Você já ouviu falar em Café Sombreado? É um tipo de café cultivado literalmente à sombra da mata – protegido dos raios intensos do sol e fazendo com que o solo permaneça rico em nutrientes. Essa forma de cultivo vem tornando os cafezais da Região do Maciço de Baturité mais produtivos e livres de produtos químicos.
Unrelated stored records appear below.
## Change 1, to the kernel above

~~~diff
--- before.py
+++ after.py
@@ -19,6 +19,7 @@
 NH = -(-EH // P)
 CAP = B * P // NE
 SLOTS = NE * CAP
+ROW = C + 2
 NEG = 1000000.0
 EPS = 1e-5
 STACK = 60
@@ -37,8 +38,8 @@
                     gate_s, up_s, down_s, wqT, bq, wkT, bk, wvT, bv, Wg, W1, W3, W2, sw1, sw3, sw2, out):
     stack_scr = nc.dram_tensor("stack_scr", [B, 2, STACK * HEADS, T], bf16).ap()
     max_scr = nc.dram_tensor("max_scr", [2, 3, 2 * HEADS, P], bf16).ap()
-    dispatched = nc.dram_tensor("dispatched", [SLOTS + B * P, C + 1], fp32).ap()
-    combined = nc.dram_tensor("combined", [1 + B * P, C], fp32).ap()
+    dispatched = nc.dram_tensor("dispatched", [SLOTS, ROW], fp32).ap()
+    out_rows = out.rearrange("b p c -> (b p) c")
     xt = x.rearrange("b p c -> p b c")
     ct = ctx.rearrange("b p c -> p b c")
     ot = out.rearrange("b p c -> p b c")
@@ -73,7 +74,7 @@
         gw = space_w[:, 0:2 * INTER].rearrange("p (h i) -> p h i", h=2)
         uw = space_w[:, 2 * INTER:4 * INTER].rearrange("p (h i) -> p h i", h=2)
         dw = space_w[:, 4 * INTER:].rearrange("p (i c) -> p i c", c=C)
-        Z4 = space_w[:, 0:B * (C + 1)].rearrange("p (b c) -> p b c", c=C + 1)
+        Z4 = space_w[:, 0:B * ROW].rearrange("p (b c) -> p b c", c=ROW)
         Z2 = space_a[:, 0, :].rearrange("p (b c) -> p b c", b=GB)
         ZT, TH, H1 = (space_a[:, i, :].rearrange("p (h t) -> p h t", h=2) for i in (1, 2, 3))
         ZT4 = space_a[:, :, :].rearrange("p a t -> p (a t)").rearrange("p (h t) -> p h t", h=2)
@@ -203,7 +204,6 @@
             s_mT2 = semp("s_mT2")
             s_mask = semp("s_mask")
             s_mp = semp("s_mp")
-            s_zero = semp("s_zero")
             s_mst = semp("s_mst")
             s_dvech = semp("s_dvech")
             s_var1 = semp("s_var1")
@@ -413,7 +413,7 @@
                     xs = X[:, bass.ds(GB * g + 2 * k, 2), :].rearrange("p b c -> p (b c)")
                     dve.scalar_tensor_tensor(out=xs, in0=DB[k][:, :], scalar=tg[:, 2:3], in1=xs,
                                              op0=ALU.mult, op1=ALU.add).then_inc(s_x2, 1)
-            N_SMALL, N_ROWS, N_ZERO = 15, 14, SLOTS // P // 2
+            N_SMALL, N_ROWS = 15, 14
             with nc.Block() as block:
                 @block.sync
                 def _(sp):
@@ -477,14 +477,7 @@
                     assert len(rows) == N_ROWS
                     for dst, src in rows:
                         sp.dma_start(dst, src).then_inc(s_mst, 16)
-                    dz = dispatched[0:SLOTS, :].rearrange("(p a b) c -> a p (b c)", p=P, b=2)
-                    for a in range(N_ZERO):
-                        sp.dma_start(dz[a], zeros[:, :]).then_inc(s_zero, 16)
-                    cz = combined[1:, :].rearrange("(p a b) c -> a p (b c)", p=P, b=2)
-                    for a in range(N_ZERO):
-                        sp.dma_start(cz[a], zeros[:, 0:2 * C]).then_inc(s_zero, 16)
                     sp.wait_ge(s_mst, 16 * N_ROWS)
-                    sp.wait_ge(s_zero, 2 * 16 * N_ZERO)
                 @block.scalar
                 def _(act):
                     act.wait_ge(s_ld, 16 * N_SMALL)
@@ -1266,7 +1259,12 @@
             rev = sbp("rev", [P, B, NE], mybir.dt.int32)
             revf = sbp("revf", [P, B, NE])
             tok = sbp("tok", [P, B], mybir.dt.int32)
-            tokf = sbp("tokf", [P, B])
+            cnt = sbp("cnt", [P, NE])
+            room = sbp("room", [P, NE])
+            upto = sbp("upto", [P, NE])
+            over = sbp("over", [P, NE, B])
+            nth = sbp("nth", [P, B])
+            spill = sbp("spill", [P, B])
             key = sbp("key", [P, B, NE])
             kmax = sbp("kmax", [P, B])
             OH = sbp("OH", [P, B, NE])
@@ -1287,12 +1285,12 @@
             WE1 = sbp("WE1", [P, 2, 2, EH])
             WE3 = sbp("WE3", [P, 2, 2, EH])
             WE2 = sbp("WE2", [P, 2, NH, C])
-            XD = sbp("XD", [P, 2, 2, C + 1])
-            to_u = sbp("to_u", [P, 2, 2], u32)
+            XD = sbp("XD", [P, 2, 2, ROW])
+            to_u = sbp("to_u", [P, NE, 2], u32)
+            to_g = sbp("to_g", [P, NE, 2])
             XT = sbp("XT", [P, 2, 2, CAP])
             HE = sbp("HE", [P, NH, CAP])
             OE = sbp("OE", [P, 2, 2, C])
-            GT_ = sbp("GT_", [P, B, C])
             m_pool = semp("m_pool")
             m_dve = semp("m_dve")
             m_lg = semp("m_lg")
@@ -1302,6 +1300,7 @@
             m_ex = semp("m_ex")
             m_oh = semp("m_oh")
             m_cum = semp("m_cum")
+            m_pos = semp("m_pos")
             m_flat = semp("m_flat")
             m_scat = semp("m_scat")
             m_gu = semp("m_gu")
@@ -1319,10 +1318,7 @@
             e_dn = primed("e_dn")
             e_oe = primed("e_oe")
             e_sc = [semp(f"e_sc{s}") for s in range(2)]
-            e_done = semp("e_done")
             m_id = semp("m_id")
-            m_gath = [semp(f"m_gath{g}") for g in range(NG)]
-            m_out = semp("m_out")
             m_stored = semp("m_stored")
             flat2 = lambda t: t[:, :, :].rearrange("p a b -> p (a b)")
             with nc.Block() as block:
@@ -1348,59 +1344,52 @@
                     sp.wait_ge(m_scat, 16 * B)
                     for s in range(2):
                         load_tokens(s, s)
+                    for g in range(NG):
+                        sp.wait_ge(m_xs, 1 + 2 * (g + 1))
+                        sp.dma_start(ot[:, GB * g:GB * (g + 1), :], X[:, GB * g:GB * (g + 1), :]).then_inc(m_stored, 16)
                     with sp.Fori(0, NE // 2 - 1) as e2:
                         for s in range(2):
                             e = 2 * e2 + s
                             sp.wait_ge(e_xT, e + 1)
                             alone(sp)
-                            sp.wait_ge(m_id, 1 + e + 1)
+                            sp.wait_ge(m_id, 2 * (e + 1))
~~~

Conforme as informações do Sebrae/CE, o café colhido nessa região é puro, 100% arábica e produzido por pequenos agricultores de forma tradicional e artesanal. A forma sustentável de produzir café no Maciço é capaz de gerar, ao mesmo tempo, preservação ambiental, emprego e renda. Os proprietários ainda conseguem manter tradições e o patrimônio cultural vivos na narrativa dos antigos fazendeiros nas casas igualmente centenárias, no café coado, no jeito de ser dessa gente do interior, cheia de sabedoria e poesia.

Com o objetivo de identificar o potencial da cafeicultura na região do Maciço do Baturité, obter a indicação geográfica e promover essa atividade como um patrimônio histórico, cultural, social e econômico no Ceará, a Secretaria do Desenvolvimento Econômico e Trabalho (Sedet), por meio da Secretaria Executiva do Agronegócio (SAN), estabeleceu com um dos seus planos de ação, “A Restruturação e Agregação de Valor da Cafeicultura no Maciço do Baturité”.
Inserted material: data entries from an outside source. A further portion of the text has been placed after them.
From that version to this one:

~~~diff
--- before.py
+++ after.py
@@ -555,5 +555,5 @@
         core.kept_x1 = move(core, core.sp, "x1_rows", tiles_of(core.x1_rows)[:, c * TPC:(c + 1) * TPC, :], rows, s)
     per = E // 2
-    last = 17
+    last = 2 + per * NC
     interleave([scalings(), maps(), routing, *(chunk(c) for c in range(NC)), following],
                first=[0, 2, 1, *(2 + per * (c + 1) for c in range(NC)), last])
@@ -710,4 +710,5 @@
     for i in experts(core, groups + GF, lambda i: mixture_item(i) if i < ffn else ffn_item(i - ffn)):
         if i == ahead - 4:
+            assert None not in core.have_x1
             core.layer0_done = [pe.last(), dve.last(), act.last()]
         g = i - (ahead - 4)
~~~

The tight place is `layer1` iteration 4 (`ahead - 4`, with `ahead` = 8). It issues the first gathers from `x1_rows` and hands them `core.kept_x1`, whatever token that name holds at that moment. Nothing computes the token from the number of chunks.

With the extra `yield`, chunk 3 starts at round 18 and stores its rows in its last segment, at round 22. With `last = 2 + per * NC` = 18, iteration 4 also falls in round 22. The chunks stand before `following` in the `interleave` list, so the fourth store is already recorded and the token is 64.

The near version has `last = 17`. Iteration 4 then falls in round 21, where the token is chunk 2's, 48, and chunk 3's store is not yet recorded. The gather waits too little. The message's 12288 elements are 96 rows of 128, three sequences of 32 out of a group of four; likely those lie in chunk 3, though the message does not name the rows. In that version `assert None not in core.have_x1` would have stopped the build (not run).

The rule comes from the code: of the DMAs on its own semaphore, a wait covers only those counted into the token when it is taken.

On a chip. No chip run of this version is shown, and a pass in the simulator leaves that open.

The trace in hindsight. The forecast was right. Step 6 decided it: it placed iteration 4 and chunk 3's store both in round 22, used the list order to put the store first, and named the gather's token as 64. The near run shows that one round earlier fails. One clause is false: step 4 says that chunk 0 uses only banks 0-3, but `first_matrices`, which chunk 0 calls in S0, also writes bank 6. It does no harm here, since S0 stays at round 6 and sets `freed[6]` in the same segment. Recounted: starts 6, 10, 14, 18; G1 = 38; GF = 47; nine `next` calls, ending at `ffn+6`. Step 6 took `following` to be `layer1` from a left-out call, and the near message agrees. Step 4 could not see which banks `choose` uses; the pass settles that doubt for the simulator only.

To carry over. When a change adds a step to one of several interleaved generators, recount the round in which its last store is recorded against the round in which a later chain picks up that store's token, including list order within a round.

Uma das ações do plano acontecerá nesta quinta-feira (13), às 10 horas, a Live “Resgate e Reconhecimento da Cafeicultura no Maciço de Baturité como Patrimônio Histórico, Social, Cultural, Científico e Econômico”. O secretario Executivo do Agronegócio, Silvio Ribeiro, fará a abertura do encontro virtual, que se repetirá no próximo dia 20 de agosto. Para assistir a Live acesse esse link. “As lives são mais uma ação de divulgação e promoção do agronegócio cearense”, reforça o secretário executivo Sílvio Carlos Ribeiro que já promoveu e participou de diversas lives como as do algodão, do cacau, mel, atum, entre outras.

A primeira Live do café será mediada pela assessora técnica da Sedet, Jeanne Cavalcanti, e terá como palestrantes Lucas Louzada, coordenador do Laboratório de Análise e Pesquisa em Café (LAPC) do Instituto Federal do Espírito Santo; o professor e historiador, sobretudo do Maciço de Baturité, Levi Jucá, e a representante do Sítio São Luís, em Pacoti, que compõe a Rota Verde do Café de Baturité, Laura de Goes.
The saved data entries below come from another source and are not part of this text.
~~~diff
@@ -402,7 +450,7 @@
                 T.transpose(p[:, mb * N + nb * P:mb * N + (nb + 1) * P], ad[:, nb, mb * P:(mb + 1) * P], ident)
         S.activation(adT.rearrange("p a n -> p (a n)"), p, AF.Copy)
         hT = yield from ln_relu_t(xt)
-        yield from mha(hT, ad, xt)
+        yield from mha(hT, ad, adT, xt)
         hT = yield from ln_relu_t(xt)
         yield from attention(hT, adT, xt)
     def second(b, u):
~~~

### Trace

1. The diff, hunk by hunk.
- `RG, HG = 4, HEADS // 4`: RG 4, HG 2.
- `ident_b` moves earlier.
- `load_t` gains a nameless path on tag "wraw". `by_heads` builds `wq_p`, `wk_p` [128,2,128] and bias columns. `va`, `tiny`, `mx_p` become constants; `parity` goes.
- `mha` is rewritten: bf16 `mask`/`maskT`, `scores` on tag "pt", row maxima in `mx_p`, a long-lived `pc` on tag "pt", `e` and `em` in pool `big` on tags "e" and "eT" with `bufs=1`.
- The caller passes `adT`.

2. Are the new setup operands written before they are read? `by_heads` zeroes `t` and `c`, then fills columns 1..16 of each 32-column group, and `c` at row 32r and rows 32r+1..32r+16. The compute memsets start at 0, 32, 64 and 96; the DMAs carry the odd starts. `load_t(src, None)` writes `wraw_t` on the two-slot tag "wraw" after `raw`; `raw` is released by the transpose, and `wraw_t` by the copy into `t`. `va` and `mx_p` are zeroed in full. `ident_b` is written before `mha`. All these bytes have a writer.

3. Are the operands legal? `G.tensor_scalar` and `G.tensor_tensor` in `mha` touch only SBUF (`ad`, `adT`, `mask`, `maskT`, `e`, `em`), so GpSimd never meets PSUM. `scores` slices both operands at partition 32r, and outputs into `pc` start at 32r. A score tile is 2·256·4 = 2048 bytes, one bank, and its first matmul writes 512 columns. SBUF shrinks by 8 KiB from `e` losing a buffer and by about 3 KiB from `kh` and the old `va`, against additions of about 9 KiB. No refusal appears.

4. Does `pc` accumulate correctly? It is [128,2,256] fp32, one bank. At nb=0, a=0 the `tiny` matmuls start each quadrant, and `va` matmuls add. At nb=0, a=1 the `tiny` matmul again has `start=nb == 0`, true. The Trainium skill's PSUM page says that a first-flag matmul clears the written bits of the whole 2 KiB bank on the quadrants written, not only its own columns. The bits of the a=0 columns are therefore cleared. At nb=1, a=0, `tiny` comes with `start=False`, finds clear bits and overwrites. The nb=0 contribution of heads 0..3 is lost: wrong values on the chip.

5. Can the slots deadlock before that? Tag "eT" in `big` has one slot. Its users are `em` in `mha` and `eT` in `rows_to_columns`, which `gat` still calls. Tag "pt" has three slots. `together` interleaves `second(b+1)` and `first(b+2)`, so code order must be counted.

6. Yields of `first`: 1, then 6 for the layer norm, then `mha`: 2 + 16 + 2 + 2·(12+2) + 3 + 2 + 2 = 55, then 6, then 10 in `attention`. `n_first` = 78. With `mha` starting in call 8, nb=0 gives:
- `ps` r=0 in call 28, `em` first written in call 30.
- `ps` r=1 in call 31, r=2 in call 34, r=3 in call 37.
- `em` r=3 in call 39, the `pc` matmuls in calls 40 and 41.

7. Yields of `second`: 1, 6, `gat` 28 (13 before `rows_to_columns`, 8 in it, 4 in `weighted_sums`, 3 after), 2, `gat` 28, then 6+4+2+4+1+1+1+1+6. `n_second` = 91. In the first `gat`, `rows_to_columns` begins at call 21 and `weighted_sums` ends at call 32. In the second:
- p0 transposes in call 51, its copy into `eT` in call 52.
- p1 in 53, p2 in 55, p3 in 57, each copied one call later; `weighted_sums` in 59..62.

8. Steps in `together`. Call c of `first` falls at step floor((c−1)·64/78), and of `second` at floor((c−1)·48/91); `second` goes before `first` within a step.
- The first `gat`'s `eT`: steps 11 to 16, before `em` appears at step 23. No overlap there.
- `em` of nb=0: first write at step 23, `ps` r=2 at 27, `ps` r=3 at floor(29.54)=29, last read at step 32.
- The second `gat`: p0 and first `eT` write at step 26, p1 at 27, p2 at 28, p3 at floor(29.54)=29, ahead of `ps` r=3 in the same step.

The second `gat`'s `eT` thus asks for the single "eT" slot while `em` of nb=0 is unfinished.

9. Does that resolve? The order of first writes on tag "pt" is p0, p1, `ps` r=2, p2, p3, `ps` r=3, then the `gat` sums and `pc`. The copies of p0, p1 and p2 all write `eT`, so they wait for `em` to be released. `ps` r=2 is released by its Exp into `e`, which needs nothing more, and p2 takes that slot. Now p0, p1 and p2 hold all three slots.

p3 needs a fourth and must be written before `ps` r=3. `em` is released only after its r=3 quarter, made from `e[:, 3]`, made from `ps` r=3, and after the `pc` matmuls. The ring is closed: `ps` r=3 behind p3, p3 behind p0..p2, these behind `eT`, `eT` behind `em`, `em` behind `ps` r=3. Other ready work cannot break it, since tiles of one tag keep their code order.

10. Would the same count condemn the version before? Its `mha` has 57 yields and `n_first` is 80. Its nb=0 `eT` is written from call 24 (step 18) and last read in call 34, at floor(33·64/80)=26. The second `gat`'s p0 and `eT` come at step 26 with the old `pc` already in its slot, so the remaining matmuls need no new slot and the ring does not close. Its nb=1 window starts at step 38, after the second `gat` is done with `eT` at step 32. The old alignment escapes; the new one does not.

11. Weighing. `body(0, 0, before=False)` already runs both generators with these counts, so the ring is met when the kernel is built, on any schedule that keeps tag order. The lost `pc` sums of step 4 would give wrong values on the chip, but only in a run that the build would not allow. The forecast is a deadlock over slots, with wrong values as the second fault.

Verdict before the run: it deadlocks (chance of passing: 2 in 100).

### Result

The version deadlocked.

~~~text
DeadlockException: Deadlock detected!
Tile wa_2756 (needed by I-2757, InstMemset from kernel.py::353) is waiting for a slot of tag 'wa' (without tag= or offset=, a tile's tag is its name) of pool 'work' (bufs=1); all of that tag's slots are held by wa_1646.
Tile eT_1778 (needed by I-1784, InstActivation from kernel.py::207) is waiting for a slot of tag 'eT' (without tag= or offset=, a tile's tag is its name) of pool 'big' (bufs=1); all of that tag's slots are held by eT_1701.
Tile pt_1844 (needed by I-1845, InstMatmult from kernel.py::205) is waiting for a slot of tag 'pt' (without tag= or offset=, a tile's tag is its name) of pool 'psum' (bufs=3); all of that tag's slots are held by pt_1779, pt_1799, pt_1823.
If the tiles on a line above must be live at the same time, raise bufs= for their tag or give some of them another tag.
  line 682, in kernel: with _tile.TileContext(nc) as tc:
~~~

Segundo Jeanne Cavalcanti, os encontros serão uma oportunidade de mostrar o potencial econômico da atividade no Maciço do Baturité, que este ano completa 198 anos de atividades na ativa. Sobre o plano de ação em andamento na Sedet, Jeanne Cavalcanti explica que o trabalho é “manter a comunicação direta com todos os atores envolvidos de modo que se possa estabelecer as ações necessárias para analisar os potenciais da atividade cafeeira nos municípios do Maciço do Baturité”. Ainda segundo a assessora técnica, esse trabalho culminará em um relatório com as principais informações sobre a atividade, “com dados consistentes para o processo de indicação geográfica”, destaca.

Rota Verde do Café

A Rota Verde do Café é um projeto do Sebrae do Ceará, no Maciço de Baturité, região composta por quatro municípios: Baturité, Mulungu, Guaramiranga e Pacoti. Nove estabelecimentos compõem a Rota: o Museu Ferroviário de Baturité e o Mosteiro dos Jesuítas, em Baturite; os Sítios São Roque, Águas Finas e a Fazenda Floresta, em Guaramiranga; os Sítios São Luís e Nosso Sítio, em Pacoti e o Antiquário Santa Demolição e o Sítio Vale da Biodiversidade, em Mulungu. Todos são abertos a visitação onde é possível observar a cultura e histórias envolvidas na produção do café.